"""
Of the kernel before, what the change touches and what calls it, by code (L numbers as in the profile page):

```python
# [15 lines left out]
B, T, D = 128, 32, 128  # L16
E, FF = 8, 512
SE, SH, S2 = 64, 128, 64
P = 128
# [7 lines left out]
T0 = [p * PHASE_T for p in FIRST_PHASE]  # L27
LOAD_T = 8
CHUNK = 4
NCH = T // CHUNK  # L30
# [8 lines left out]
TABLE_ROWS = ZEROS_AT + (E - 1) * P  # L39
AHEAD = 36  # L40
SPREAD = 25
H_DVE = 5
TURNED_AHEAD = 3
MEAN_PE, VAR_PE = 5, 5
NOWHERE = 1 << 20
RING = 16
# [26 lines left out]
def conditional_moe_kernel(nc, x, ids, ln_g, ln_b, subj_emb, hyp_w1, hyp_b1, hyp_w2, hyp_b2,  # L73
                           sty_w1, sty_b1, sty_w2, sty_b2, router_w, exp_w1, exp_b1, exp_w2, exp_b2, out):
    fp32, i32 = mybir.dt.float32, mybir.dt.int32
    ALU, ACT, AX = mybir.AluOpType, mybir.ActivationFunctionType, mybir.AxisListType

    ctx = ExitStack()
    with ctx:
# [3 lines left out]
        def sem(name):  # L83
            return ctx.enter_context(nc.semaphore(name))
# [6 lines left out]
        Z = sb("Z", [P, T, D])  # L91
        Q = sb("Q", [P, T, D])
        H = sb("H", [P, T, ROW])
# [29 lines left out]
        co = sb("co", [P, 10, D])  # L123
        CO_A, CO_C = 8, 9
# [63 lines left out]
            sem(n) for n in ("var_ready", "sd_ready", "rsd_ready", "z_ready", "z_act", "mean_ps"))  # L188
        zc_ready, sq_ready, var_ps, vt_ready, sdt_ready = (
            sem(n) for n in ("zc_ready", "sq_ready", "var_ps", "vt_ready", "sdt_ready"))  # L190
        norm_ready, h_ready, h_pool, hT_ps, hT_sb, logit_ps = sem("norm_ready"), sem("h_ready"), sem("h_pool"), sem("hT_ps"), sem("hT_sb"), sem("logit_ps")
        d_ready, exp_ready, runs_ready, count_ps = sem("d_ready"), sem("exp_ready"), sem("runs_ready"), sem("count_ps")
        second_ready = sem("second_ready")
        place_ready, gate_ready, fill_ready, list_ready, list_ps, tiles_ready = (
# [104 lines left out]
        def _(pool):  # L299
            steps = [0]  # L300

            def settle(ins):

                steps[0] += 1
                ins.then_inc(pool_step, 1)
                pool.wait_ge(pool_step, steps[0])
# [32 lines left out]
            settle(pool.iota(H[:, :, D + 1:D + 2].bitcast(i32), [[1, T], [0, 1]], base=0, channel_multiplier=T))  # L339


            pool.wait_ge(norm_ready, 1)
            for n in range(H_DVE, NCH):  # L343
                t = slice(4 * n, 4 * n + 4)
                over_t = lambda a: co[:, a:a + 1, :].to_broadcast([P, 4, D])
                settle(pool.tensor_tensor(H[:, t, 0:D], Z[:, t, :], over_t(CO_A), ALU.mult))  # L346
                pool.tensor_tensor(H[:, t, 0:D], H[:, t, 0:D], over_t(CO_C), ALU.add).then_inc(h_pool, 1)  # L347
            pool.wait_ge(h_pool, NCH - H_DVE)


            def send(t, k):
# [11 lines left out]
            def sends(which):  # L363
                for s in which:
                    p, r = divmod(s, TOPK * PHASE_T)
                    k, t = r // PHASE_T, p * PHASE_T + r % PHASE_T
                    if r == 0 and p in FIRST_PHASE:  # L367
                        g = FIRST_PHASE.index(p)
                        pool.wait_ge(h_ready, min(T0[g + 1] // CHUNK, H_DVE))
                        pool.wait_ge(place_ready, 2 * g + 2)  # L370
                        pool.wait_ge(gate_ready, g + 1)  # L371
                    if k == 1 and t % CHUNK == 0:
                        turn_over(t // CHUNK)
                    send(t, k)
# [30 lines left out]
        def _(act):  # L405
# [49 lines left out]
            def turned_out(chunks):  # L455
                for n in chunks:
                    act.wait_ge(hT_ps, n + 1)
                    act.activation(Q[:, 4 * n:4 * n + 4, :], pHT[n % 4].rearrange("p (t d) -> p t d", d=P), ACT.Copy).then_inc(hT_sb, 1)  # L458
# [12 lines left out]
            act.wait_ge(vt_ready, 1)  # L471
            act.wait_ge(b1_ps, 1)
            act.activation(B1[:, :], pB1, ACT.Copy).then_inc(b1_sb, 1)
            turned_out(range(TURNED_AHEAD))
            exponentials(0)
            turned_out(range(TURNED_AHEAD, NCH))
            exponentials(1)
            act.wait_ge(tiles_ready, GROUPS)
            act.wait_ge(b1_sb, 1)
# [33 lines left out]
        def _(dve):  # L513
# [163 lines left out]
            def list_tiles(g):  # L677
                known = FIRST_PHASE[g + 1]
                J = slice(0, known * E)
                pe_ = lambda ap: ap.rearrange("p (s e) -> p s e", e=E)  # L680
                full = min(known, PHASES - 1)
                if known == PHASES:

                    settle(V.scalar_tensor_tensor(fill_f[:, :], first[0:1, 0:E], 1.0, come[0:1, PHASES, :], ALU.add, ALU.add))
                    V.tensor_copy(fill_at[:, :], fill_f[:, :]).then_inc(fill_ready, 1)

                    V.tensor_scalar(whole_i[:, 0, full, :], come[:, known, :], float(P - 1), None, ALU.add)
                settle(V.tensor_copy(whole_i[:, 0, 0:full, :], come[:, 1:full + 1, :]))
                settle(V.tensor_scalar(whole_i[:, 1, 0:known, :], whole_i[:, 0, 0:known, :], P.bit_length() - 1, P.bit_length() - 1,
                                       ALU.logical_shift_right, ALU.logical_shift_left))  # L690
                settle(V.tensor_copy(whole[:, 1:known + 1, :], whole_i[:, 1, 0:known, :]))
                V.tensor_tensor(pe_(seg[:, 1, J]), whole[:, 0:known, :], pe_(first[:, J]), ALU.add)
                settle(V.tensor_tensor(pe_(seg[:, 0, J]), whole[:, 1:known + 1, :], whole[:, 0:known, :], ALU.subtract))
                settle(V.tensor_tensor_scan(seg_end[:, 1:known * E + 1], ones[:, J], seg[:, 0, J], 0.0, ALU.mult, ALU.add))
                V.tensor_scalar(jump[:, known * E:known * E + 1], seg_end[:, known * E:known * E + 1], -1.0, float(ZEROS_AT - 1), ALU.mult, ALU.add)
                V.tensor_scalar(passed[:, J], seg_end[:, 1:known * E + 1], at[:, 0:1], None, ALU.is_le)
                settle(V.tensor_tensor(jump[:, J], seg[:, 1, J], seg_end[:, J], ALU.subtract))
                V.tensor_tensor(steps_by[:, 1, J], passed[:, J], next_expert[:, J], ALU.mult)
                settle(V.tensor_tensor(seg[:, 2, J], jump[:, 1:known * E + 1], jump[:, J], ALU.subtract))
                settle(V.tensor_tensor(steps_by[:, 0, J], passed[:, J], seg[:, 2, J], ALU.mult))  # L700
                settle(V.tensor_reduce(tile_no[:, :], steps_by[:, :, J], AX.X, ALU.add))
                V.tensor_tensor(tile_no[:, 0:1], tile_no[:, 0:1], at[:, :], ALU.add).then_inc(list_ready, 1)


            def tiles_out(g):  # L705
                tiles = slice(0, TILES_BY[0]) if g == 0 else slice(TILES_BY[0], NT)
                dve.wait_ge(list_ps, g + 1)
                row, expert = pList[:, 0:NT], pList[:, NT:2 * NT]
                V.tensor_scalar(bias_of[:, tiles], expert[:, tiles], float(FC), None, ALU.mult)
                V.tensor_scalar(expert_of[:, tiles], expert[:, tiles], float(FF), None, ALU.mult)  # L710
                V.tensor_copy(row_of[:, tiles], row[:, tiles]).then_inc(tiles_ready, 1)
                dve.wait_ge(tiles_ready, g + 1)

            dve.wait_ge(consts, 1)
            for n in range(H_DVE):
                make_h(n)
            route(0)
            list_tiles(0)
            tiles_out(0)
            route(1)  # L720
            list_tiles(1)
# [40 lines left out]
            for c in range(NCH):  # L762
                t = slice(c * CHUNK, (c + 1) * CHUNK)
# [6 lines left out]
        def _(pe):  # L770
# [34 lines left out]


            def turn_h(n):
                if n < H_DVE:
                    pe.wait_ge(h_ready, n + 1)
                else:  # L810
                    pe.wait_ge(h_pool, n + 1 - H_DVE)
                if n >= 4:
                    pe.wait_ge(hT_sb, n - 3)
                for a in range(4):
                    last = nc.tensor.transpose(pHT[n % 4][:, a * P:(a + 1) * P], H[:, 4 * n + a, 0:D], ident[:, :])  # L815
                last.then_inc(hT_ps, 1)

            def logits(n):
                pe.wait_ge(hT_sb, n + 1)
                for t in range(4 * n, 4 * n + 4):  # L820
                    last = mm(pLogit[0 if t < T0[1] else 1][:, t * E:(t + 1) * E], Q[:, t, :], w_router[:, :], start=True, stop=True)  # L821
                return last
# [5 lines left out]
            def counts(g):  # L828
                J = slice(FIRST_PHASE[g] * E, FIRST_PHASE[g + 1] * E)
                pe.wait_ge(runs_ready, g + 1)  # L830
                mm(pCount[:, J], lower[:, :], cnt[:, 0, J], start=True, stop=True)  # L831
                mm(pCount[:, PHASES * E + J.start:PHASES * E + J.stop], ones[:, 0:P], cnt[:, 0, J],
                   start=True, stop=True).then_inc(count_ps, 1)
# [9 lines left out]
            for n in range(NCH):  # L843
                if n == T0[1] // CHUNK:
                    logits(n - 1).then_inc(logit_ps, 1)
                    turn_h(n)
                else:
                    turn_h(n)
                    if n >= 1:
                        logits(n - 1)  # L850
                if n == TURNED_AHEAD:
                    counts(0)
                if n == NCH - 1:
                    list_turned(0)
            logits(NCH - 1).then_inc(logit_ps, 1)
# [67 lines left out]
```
"""
Goal of the exercise >> How many lines in the entries contain the string "mybir"? Give the number only.

Response box >> 2